## THE TASK
Take the records below and print them verbatim up to and including the line that carries "pe.wait_ge(wide_high, 2 *".

(Dataset items)
+===+
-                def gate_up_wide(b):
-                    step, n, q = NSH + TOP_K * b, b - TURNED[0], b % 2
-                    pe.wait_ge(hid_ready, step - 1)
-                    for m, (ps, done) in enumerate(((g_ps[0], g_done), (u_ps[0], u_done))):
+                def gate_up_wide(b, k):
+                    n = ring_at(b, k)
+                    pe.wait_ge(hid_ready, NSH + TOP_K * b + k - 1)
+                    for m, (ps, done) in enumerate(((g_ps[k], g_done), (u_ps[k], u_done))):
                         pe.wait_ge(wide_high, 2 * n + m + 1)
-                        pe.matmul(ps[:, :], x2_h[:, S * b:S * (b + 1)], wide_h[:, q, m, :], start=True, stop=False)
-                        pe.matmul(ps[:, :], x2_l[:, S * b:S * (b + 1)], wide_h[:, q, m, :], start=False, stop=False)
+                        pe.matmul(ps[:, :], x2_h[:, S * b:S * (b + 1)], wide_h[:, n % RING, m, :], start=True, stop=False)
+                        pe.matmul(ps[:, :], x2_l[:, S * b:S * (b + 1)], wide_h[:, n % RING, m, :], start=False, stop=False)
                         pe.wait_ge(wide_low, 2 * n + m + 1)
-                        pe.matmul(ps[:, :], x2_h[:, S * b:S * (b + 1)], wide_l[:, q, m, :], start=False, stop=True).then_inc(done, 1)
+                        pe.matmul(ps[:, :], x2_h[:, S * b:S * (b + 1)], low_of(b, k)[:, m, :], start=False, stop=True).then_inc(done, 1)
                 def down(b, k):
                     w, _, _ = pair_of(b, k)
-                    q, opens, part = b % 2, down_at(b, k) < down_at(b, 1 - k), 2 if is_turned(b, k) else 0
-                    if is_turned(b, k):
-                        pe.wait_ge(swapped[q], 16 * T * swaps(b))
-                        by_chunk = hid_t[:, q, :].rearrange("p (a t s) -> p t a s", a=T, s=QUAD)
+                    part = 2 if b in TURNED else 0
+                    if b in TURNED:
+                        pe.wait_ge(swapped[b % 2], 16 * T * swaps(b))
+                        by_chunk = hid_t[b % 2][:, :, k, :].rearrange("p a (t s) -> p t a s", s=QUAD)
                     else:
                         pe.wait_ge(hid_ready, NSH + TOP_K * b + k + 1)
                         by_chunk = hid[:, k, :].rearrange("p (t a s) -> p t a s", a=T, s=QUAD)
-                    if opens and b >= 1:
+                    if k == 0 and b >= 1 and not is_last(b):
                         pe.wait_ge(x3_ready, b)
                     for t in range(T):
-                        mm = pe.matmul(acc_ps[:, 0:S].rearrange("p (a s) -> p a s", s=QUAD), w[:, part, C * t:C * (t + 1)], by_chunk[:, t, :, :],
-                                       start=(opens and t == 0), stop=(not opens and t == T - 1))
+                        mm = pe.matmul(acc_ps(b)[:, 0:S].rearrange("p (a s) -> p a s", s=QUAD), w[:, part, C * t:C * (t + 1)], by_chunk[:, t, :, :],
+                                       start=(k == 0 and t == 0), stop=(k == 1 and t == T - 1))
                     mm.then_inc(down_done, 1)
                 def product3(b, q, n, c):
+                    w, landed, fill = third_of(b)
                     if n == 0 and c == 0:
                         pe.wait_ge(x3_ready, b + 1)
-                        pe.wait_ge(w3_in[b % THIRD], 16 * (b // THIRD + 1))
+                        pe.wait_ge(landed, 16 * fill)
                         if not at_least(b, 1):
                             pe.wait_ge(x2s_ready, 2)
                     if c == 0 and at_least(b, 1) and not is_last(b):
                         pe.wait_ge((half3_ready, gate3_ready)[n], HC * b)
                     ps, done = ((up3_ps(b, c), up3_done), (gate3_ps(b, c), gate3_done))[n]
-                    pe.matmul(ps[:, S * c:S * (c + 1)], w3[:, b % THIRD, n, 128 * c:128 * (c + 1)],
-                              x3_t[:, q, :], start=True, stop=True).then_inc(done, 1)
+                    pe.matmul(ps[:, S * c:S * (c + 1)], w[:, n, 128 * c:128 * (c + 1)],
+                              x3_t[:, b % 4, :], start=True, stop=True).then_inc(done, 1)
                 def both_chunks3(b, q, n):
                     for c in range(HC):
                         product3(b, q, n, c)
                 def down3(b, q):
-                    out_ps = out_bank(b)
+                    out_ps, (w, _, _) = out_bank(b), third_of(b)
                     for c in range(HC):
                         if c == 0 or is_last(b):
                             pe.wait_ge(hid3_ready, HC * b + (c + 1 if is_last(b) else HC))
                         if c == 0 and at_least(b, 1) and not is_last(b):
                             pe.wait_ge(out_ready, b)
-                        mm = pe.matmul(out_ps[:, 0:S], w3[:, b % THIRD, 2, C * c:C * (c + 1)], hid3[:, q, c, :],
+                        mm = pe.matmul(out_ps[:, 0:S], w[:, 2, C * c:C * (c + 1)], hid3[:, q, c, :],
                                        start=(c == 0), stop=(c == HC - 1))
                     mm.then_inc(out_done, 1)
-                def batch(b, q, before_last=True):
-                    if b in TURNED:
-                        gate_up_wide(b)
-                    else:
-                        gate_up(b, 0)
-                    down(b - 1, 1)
+===+
## ANSWER FOR THE TASK
-                def gate_up_wide(b):
-                    step, n, q = NSH + TOP_K * b, b - TURNED[0], b % 2
-                    pe.wait_ge(hid_ready, step - 1)
-                    for m, (ps, done) in enumerate(((g_ps[0], g_done), (u_ps[0], u_done))):
+                def gate_up_wide(b, k):
+                    n = ring_at(b, k)
+                    pe.wait_ge(hid_ready, NSH + TOP_K * b + k - 1)
+                    for m, (ps, done) in enumerate(((g_ps[k], g_done), (u_ps[k], u_done))):
                         pe.wait_ge(wide_high, 2 * n + m + 1)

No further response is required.